╭─ Input
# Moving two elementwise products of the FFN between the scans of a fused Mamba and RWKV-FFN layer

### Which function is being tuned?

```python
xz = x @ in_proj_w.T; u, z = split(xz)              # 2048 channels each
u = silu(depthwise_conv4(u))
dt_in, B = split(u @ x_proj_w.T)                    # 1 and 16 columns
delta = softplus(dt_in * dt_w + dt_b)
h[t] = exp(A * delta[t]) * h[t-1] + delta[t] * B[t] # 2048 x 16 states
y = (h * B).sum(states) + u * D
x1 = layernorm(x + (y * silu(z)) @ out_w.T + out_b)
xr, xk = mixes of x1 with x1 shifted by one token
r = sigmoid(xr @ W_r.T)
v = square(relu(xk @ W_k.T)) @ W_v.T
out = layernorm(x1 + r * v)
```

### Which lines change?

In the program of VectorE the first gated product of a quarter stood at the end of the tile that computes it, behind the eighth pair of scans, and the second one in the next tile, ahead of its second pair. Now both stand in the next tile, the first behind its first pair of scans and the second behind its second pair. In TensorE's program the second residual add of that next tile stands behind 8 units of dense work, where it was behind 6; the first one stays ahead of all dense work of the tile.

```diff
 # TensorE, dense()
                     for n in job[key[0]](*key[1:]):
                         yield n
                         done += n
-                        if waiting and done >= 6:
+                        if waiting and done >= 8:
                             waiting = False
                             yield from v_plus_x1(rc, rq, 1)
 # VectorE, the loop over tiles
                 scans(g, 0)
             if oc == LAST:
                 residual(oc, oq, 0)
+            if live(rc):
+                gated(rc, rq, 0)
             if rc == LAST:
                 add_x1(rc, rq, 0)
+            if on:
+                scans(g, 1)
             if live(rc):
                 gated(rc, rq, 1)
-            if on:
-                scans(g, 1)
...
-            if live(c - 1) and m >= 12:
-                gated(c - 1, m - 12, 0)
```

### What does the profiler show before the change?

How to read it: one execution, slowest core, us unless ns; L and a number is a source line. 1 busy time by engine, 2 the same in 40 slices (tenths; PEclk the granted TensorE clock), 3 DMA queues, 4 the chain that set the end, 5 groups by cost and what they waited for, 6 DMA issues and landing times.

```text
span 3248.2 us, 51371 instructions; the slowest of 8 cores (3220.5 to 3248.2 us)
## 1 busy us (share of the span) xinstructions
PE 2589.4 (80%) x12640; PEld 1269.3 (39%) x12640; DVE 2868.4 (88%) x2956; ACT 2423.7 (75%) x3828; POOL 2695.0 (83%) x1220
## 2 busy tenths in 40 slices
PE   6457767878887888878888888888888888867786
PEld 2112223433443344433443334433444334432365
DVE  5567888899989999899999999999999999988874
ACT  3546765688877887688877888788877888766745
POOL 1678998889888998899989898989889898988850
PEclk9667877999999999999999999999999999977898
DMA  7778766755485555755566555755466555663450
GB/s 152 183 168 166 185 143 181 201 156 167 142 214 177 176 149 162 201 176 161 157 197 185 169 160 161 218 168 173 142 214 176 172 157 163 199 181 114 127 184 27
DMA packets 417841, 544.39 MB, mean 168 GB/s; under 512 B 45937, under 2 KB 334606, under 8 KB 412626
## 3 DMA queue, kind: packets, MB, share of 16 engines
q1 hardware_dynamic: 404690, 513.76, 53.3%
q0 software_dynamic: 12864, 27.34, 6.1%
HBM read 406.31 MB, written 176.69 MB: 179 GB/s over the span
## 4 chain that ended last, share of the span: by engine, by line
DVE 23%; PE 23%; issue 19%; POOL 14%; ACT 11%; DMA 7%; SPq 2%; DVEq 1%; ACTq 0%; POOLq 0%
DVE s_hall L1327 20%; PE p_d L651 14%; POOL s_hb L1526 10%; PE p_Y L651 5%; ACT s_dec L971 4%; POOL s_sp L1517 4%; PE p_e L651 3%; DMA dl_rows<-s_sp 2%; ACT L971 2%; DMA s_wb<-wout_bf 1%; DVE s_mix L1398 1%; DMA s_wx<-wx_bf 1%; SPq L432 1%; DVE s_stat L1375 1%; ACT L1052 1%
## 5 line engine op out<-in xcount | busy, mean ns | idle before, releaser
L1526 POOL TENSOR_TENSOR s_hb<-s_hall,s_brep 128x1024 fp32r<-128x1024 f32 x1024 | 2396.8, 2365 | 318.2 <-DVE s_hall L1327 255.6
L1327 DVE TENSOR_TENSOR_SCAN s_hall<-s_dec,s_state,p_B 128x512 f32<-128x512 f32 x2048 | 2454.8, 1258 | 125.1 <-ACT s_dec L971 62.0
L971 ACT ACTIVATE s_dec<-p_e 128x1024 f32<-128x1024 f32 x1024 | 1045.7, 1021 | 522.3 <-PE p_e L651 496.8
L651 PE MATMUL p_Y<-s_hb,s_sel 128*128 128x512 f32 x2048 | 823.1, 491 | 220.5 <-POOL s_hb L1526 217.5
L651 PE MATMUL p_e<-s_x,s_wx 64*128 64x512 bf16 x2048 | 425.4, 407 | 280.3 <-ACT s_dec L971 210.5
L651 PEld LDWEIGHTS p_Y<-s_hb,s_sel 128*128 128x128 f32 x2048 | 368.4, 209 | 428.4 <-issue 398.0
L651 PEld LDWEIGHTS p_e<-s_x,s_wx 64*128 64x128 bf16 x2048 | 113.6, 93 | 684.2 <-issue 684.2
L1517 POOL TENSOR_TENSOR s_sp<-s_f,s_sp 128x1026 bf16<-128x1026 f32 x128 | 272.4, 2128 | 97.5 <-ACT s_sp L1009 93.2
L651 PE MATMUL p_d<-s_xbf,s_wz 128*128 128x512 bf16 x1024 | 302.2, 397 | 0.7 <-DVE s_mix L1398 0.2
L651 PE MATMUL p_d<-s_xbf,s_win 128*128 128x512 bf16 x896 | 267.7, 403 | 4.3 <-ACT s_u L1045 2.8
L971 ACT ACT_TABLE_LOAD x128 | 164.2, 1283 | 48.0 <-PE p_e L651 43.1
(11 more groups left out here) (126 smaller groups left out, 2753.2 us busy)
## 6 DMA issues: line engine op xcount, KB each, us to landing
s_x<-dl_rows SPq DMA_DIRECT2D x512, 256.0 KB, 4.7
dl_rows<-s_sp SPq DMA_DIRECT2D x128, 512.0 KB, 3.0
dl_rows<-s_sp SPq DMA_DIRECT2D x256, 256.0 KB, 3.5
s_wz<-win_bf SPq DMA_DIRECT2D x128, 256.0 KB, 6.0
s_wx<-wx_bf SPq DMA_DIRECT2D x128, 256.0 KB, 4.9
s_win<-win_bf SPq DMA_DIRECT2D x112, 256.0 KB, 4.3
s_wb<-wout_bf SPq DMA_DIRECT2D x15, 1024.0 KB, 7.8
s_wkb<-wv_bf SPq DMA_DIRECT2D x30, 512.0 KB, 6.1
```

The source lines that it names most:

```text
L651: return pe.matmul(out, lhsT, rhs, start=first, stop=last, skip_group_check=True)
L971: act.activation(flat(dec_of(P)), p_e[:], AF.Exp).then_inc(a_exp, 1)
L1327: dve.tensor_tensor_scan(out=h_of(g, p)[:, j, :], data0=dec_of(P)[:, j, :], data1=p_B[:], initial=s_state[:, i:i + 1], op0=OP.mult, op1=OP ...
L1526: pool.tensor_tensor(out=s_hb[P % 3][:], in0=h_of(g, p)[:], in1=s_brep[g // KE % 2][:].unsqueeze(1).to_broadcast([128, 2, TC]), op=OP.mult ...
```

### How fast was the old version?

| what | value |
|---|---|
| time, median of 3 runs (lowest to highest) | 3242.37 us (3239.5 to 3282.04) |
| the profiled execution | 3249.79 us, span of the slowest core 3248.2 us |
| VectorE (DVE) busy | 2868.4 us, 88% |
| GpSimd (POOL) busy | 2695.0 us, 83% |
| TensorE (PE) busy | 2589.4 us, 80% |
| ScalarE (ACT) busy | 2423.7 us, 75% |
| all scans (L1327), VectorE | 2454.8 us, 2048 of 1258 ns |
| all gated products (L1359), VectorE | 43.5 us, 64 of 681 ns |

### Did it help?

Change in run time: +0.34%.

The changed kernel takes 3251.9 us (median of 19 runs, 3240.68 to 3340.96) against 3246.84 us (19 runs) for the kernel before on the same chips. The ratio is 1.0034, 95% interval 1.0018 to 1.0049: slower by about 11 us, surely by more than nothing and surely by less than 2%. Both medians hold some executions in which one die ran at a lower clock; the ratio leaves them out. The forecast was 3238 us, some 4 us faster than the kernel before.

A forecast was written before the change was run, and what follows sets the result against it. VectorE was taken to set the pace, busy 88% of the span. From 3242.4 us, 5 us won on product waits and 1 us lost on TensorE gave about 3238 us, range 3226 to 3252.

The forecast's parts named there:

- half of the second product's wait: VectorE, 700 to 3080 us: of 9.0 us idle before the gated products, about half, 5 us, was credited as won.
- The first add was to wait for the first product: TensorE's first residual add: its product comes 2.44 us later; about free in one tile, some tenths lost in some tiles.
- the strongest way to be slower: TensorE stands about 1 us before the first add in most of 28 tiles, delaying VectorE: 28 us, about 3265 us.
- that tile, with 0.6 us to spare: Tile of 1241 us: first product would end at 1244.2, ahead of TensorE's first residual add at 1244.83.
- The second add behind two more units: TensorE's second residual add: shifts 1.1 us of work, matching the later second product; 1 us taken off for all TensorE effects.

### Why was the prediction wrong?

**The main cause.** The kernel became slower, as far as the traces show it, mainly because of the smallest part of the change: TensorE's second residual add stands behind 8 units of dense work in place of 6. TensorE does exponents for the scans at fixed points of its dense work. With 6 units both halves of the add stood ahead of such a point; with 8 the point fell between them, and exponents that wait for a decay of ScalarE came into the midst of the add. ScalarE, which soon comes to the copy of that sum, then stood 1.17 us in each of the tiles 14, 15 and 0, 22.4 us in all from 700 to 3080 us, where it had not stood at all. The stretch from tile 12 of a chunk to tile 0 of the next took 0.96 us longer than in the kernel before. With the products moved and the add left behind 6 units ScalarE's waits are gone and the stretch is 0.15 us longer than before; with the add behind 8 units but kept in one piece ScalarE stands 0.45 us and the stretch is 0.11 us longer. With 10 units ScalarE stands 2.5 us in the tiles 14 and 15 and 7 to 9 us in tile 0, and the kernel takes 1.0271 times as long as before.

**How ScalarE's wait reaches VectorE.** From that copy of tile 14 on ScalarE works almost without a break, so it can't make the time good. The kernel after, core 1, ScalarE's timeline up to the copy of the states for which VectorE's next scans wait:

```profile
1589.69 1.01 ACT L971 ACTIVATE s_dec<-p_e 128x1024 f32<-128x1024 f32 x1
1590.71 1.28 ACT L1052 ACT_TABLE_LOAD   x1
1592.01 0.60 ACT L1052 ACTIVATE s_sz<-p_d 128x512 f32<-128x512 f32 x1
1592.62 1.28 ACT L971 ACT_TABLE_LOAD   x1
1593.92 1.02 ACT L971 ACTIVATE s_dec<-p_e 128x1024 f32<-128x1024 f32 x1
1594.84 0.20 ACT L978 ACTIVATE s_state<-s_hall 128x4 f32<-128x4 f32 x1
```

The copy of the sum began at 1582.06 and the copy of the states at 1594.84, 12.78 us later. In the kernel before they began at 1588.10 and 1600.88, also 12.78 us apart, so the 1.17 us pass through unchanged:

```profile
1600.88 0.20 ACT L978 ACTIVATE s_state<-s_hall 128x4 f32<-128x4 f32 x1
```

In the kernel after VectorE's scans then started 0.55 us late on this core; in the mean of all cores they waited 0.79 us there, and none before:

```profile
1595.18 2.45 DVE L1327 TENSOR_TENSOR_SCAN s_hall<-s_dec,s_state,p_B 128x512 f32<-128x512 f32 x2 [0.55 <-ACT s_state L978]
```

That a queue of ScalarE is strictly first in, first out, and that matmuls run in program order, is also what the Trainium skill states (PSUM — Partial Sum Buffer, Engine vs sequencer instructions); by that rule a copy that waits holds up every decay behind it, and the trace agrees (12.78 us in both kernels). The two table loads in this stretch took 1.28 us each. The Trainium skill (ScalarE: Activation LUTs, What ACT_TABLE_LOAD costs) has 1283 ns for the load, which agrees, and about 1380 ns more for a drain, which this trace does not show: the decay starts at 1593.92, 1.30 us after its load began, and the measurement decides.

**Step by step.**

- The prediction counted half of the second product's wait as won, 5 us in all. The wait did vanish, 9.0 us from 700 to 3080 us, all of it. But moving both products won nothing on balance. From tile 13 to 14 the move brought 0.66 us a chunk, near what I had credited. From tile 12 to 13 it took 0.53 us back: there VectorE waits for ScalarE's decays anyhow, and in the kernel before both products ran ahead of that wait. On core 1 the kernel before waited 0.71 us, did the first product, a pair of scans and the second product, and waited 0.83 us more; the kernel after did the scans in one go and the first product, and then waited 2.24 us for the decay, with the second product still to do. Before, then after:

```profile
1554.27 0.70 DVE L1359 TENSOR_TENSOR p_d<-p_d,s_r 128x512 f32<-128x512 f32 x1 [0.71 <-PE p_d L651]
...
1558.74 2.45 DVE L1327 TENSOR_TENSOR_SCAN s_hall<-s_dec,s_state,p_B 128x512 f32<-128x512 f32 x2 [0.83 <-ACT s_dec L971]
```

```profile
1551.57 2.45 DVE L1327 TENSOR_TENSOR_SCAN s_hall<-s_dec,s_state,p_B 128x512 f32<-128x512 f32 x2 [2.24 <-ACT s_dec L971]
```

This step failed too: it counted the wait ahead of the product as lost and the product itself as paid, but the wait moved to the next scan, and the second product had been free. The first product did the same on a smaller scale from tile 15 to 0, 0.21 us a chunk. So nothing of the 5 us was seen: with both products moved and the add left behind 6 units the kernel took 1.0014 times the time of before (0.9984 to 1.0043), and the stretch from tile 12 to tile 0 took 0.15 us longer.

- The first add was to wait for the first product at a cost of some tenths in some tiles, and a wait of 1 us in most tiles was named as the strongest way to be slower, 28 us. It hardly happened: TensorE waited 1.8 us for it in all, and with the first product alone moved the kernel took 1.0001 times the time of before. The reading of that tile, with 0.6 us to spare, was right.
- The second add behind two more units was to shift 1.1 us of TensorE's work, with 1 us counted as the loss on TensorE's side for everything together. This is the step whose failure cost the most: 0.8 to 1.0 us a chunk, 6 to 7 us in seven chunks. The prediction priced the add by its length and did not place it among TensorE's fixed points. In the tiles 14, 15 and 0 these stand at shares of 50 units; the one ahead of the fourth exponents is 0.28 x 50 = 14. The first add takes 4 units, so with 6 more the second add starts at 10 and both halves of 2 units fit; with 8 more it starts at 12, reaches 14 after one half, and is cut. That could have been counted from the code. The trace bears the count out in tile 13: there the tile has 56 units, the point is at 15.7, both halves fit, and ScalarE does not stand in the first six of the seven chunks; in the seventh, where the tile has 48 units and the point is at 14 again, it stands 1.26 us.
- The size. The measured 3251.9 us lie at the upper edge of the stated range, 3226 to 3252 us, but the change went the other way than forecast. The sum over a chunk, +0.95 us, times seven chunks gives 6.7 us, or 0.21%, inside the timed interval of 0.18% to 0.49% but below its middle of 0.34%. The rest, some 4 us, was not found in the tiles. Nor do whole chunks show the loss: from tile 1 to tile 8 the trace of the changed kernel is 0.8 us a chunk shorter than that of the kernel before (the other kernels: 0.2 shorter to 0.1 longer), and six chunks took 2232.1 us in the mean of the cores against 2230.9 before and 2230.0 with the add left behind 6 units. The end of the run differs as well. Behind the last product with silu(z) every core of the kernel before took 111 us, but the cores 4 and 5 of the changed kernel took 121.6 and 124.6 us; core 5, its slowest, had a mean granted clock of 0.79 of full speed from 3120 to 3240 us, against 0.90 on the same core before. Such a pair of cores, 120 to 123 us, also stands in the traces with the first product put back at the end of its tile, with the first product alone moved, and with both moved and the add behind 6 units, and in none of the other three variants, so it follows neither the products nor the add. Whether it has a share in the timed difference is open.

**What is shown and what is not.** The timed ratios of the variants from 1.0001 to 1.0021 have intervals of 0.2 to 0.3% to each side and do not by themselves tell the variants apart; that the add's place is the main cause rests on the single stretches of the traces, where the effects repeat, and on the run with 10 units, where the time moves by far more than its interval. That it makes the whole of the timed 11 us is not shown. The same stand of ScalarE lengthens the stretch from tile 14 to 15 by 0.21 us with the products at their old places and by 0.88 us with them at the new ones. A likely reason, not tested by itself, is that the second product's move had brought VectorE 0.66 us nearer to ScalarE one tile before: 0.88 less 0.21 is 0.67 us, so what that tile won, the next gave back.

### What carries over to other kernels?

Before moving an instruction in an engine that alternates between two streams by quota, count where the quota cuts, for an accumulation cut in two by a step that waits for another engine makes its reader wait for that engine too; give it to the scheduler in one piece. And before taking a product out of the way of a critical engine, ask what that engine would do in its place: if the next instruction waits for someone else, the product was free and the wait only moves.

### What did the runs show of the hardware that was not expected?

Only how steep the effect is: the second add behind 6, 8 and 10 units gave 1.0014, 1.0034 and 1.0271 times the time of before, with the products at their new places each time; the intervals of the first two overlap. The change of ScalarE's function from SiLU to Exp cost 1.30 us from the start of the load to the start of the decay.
╰─
▶ What is being asked
Where the word "delta" is present in a line of the listing, copy that line.

▶ Exercise answer
delta = softplus(dt_in * dt_w + dt_b)
h[t] = exp(A * delta[t]) * h[t-1] + delta[t] * B[t] # 2048 x 16 states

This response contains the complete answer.